Industri asuransi diatur oleh beberapa peraturan utama, antara lain:
- Undang-Undang Nomor 40 Tahun 2014 tentang Perasuransian sebagaimana telah diubah dengan Undang-Undang Nomor 4 Tahun 2023 tentang Pengembangan dan Penguatan Sektor Keuangan (P2SK) (“UU Asuransi“).
- Peraturan Pemerintah Nomor 14 Tahun 2018 juncto Peraturan Pemerintah Nomor 3 Tahun 2020 tentang Kepemilikan Asing pada Perusahaan Perasuransian (“PP 3/2020”).
- Peraturan Pemerintah Nomor 87 Tahun 2019 tentang Perusahaan Asuransi Patungan.
- Peraturan OJK (“POJK”) Nomor 23/POJK.05/2015 tentang Produk Asuransi dan Pemasaran Produk Asuransi (“POJK 23/2015”).
- POJK Nomor 67/POJK.05/2016 tentang Perizinan Perusahaan Asuransi, Perusahaan Asuransi Syariah, Perusahaan Reasuransi, dan Perusahaan Reasuransi Syariah.
- POJK Nomor 69/POJK.05/2016 tentang Tata Kelola Perusahaan yang Baik bagi Perusahaan Asuransi, Perusahaan Asuransi Syariah, Perusahaan Reasuransi, dan Perusahaan Reasuransi Syariah (“POJK 69/2016”) sebagaimana telah diubah terakhir dengan POJK Nomor 4/POJK.05/2021.
- POJK Nomor 73/POJK.05/2016 juncto POJK Nomor 43/POJK.05/2019 tentang Tata Kelola Perusahaan yang Baik bagi Perusahaan Perasuransian.

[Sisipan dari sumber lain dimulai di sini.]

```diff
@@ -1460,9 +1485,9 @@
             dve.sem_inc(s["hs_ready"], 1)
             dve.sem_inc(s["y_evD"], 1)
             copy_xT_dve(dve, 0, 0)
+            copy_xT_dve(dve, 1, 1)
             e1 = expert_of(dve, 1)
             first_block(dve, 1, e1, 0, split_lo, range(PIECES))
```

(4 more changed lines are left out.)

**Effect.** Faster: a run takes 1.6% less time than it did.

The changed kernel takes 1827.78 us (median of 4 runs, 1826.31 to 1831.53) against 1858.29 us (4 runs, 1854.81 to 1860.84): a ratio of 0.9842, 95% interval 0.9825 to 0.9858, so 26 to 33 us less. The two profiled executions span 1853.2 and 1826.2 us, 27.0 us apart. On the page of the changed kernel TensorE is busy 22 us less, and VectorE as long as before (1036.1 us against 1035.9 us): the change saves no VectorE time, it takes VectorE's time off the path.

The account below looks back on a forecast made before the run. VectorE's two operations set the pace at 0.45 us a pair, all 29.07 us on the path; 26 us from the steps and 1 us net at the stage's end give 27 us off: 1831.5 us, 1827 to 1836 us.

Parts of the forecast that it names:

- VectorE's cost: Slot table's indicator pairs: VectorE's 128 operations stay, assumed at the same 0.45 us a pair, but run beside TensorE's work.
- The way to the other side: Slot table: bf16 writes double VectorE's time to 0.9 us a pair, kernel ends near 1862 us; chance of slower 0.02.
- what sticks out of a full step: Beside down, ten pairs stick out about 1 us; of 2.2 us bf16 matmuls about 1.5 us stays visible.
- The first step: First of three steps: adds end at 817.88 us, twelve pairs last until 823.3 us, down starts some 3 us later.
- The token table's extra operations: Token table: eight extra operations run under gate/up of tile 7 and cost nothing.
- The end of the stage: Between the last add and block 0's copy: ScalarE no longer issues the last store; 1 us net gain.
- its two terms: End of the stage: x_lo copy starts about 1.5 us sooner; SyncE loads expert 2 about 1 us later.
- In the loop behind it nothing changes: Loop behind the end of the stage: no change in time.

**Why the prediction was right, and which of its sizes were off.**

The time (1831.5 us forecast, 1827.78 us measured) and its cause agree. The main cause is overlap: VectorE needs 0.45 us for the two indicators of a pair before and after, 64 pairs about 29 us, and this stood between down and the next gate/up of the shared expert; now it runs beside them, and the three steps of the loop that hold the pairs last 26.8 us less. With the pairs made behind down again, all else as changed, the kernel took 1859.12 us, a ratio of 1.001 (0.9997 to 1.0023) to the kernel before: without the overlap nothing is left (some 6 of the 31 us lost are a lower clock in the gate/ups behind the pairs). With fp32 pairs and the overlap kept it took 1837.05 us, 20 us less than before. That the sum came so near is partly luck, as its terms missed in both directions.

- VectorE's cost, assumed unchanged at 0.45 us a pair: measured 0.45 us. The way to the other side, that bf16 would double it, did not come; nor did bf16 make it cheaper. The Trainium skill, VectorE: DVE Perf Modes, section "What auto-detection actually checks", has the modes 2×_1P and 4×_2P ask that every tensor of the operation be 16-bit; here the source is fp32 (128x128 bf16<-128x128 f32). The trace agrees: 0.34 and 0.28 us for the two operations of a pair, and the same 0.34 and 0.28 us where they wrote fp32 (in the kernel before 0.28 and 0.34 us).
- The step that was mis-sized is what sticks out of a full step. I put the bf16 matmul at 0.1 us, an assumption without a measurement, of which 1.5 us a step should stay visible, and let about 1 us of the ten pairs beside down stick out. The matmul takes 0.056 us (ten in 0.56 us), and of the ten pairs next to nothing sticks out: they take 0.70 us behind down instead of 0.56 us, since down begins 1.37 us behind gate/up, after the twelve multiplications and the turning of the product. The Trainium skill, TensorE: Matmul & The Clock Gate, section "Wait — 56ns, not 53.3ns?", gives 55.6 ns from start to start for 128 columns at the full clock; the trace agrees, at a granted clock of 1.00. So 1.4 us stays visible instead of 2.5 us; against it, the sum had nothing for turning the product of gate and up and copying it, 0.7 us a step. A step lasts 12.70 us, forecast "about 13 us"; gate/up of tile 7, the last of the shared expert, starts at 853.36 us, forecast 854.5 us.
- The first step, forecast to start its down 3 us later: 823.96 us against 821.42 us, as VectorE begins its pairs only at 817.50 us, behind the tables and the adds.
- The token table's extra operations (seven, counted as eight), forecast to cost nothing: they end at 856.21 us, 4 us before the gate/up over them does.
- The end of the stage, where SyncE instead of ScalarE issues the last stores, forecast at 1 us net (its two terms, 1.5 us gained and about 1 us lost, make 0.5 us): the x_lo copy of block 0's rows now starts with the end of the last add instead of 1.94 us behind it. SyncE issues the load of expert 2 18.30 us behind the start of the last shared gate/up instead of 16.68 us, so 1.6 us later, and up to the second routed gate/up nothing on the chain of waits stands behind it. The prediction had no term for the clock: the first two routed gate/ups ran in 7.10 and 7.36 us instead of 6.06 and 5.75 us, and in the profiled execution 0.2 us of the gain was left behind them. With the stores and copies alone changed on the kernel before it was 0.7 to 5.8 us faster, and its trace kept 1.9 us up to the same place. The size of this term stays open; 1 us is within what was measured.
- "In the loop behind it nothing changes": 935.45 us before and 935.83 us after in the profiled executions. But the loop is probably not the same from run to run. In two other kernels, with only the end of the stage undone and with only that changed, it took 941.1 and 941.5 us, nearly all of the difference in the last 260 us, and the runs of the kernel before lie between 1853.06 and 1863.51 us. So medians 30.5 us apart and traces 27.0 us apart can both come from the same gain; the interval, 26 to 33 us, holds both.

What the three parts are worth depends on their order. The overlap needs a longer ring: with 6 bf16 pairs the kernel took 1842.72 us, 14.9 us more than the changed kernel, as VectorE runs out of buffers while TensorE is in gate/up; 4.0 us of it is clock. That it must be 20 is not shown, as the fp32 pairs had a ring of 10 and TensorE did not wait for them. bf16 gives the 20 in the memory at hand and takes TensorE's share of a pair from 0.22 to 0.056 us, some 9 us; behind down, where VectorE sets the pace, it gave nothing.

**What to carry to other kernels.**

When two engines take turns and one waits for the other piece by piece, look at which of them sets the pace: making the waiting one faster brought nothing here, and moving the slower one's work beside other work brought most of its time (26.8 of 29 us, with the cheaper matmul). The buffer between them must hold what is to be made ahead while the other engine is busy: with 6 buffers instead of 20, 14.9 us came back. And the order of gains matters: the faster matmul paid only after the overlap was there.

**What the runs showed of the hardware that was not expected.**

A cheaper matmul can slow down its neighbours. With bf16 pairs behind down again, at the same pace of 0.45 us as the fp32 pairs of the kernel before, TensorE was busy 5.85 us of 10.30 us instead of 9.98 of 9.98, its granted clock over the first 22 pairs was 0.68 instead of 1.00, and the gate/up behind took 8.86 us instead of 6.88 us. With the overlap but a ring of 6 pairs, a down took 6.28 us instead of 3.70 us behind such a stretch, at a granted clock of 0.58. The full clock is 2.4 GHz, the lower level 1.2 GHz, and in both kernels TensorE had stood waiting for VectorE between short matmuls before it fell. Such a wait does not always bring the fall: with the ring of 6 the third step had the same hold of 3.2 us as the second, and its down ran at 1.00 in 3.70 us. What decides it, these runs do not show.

- POJK Nomor 1/POJK.05/2018 tentang Kesehatan Keuangan Perusahaan Asuransi Patungan.
- Surat Edaran OJK Nomor 10/SEOJK.05/2018 tentang Permohonan Izin, Persetujuan, dan Pelaporan Elektronik untuk Perusahaan Asuransi, Perusahaan Asuransi Syariah, Perusahaan Reasuransi, dan Perusahaan Reasuransi Syariah.
- Surat Edaran OJK Nomor 5/SEOJK.05/2022 tentang Produk Asuransi yang Dikaitkan dengan Investasi (PAYDI).
Berikut adalah sanksi yang dijatuhkan oleh OJK kepada perusahaan asuransi yang melanggar ketentuan umum yang diatur dalam UU Asuransi:
- Peringatan tertulis.
- Pembatasan kegiatan usaha, baik sebagian maupun seluruhnya.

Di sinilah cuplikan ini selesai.